What is required - The records below hold a stretch from the line with "L0_ffn_expert_b1: float32 [8, 64]" through the line with "L0_xattn_Wv: float32 [256, 256]"; return exactly those lines, ends included, and nothing more.

Data for analysis -
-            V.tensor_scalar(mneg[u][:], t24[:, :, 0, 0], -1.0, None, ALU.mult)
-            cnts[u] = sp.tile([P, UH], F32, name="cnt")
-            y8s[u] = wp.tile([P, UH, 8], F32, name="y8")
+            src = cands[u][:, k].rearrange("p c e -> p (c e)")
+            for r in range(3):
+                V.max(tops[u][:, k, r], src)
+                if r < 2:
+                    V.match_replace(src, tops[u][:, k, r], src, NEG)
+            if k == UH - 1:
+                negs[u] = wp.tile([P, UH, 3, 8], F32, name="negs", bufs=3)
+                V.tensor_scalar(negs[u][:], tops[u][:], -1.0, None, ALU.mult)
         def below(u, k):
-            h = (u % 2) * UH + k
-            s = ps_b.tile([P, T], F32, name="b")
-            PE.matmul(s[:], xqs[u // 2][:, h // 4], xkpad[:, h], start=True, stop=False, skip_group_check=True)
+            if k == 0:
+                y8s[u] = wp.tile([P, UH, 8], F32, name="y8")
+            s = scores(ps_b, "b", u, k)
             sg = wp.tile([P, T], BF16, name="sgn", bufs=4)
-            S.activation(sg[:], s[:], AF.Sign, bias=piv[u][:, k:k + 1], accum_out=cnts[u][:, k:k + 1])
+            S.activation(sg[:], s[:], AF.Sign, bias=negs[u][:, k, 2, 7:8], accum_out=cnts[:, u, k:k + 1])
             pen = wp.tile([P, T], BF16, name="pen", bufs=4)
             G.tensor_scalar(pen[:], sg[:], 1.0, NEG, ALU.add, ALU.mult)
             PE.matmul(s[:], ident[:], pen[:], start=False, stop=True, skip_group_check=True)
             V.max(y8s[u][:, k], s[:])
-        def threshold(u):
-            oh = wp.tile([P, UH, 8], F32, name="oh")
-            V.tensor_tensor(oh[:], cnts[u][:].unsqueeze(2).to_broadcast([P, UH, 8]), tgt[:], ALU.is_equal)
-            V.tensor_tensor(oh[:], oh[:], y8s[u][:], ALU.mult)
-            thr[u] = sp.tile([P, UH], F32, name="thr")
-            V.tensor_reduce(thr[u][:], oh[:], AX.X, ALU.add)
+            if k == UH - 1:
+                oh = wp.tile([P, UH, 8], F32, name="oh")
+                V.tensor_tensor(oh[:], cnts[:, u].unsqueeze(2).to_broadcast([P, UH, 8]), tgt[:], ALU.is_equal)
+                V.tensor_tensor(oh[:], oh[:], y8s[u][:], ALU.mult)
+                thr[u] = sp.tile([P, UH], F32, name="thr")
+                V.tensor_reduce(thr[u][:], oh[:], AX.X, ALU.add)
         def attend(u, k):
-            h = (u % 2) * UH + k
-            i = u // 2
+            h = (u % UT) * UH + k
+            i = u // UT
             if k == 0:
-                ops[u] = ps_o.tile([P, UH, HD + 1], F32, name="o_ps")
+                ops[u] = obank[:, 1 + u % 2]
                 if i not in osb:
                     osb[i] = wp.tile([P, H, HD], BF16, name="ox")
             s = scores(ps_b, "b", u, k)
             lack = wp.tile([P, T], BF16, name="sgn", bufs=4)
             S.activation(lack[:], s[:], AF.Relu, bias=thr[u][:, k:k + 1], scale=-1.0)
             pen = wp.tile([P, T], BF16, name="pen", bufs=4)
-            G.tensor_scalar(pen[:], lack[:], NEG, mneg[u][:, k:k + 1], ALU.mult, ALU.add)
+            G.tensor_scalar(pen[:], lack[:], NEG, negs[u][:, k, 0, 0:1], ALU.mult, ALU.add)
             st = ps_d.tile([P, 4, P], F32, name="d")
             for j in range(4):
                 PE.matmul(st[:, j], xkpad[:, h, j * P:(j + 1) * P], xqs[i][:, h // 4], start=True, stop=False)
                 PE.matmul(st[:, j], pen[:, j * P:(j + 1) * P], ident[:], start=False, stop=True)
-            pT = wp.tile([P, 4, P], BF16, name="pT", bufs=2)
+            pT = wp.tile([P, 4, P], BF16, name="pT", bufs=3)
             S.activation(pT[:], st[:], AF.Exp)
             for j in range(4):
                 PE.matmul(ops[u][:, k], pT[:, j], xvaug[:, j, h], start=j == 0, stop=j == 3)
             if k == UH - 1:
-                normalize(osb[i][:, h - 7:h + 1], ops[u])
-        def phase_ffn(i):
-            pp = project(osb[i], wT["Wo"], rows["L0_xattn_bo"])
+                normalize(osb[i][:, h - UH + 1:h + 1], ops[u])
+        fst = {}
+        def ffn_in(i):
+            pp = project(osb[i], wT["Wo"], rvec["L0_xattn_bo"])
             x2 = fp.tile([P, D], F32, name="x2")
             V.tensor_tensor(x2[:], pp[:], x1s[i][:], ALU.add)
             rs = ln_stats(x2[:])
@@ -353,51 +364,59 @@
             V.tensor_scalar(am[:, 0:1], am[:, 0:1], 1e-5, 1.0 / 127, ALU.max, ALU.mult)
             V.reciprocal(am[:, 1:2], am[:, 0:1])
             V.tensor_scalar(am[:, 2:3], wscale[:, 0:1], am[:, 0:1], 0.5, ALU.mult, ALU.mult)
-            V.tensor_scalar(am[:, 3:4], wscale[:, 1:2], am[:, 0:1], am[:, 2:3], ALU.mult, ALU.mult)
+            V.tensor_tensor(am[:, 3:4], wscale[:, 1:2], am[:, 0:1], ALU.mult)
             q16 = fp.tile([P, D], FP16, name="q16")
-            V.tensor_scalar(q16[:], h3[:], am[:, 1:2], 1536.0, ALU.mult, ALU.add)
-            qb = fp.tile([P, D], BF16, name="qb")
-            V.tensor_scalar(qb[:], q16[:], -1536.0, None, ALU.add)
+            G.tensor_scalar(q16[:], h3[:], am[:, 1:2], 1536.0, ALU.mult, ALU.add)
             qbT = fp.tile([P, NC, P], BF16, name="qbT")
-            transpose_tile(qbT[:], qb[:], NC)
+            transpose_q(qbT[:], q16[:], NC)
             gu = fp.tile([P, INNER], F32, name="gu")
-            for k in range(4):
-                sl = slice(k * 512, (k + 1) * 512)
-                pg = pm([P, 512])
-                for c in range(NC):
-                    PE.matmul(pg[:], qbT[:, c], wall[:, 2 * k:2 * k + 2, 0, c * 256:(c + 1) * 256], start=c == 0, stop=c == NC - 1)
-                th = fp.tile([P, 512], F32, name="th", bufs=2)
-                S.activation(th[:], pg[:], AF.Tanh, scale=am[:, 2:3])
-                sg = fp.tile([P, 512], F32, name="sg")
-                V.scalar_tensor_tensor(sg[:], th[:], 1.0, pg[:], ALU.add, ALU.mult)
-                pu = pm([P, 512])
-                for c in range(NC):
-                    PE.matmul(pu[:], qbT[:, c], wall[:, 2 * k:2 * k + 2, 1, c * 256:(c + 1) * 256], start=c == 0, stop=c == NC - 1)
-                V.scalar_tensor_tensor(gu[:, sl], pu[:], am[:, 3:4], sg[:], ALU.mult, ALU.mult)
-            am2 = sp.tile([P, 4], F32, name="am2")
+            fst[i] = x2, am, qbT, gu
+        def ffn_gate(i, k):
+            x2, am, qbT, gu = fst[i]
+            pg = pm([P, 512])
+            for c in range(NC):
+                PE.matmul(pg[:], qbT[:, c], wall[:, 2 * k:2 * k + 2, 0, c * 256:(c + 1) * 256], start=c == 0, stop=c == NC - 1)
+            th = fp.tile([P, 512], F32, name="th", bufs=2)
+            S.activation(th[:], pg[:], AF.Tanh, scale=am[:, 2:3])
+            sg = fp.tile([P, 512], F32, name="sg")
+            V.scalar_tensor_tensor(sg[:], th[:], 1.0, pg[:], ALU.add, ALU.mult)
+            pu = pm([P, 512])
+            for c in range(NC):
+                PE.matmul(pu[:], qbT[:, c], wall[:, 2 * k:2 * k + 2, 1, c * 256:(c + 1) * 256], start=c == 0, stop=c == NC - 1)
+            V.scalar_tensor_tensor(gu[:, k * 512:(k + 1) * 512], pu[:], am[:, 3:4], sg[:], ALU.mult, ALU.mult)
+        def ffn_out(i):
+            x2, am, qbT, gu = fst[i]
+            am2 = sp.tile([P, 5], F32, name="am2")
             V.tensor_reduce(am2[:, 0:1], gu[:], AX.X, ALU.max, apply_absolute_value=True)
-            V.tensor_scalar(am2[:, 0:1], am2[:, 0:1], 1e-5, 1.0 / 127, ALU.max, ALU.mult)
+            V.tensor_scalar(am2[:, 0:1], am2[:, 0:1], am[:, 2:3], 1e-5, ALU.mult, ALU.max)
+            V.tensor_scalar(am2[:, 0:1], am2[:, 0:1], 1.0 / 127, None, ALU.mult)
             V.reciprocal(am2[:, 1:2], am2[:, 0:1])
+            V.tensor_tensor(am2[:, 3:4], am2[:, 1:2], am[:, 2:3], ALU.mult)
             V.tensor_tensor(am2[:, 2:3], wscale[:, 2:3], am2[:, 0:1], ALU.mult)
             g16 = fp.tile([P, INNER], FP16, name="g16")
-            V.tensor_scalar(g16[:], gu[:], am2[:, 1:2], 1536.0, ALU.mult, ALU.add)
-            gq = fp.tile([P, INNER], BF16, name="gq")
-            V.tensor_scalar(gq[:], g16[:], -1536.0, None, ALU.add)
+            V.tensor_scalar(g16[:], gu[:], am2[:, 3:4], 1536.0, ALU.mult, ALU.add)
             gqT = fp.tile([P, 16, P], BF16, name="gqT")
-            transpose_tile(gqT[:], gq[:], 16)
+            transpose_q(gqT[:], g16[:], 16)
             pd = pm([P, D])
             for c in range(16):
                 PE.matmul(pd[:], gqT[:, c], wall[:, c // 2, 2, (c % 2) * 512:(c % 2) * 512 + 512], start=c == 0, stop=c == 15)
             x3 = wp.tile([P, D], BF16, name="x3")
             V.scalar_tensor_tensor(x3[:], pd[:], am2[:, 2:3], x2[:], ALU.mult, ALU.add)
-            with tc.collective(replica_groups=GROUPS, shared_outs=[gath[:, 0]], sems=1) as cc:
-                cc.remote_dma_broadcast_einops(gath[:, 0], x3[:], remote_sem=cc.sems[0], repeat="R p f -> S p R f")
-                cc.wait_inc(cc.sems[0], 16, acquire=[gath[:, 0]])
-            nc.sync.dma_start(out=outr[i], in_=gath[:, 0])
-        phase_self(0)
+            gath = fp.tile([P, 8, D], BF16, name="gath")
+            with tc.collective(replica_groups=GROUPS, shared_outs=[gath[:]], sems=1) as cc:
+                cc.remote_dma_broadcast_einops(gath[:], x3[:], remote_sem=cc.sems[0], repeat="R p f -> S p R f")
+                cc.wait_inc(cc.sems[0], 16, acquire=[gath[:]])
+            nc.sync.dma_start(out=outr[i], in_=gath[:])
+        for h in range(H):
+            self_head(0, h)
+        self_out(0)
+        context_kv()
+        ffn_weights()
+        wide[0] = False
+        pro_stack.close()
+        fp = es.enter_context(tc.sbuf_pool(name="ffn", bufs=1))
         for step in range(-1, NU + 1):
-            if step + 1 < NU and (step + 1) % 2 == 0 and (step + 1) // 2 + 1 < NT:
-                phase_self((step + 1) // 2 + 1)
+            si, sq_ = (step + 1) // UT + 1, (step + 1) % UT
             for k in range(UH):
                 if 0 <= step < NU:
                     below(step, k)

==

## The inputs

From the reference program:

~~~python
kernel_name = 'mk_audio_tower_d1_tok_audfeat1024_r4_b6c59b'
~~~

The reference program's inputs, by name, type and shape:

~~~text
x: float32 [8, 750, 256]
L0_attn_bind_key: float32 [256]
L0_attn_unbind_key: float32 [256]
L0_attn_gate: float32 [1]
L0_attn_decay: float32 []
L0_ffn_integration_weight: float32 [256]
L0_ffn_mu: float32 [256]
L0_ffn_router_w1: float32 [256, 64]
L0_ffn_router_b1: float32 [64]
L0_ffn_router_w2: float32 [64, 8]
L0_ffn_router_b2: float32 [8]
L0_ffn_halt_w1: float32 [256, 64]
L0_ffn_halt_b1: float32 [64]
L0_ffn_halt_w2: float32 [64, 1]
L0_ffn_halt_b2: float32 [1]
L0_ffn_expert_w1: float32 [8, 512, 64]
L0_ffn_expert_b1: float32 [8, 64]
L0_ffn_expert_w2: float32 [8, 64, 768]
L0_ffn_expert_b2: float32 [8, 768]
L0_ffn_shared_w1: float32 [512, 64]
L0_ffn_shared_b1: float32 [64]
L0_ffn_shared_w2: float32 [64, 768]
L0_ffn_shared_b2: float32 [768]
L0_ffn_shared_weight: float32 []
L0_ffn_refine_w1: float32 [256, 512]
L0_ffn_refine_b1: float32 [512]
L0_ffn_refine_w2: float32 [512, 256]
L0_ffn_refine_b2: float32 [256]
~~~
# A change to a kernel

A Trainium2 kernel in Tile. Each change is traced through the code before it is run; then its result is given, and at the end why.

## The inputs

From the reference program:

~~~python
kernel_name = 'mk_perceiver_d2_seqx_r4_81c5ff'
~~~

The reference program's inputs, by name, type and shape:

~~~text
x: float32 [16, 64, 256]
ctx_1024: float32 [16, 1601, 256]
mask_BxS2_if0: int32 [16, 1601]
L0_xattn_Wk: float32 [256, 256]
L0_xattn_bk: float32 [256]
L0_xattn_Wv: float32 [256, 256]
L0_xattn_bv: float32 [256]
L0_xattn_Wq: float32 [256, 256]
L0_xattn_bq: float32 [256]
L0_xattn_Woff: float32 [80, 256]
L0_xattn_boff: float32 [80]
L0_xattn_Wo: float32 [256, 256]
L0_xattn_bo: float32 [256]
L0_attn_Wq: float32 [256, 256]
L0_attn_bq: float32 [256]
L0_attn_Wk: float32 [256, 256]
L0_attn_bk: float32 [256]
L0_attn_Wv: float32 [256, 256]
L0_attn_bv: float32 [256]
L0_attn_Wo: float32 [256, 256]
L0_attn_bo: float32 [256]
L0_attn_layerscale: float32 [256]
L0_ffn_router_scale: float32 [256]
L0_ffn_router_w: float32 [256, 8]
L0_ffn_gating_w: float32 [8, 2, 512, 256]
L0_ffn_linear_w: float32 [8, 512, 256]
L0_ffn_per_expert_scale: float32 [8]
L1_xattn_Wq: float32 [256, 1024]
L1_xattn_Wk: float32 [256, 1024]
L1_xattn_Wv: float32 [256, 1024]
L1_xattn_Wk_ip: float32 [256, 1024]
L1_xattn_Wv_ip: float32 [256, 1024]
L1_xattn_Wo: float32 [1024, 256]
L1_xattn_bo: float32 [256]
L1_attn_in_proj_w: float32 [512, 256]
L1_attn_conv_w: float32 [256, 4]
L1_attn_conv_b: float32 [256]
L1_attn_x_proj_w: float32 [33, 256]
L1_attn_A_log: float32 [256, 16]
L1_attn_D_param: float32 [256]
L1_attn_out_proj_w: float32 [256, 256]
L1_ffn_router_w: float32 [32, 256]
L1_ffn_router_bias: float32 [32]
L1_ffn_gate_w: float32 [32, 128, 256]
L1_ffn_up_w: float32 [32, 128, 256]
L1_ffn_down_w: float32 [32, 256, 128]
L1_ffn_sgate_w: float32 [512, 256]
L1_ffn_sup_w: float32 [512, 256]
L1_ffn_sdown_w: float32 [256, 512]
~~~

Exercise output -
L0_ffn_expert_b1: float32 [8, 64]
L0_ffn_expert_w2: float32 [8, 64, 768]
L0_ffn_expert_b2: float32 [8, 768]
L0_ffn_shared_w1: float32 [512, 64]
L0_ffn_shared_b1: float32 [64]
L0_ffn_shared_w2: float32 [64, 768]
L0_ffn_shared_b2: float32 [768]
L0_ffn_shared_weight: float32 []
L0_ffn_refine_w1: float32 [256, 512]
L0_ffn_refine_b1: float32 [512]
L0_ffn_refine_w2: float32 [512, 256]
L0_ffn_refine_b2: float32 [256]
~~~
# A change to a kernel

A Trainium2 kernel in Tile. Each change is traced through the code before it is run; then its result is given, and at the end why.

## The inputs

From the reference program:

~~~python
kernel_name = 'mk_perceiver_d2_seqx_r4_81c5ff'
~~~

The reference program's inputs, by name, type and shape:

~~~text
x: float32 [16, 64, 256]
ctx_1024: float32 [16, 1601, 256]
mask_BxS2_if0: int32 [16, 1601]
L0_xattn_Wk: float32 [256, 256]
L0_xattn_bk: float32 [256]
L0_xattn_Wv: float32 [256, 256]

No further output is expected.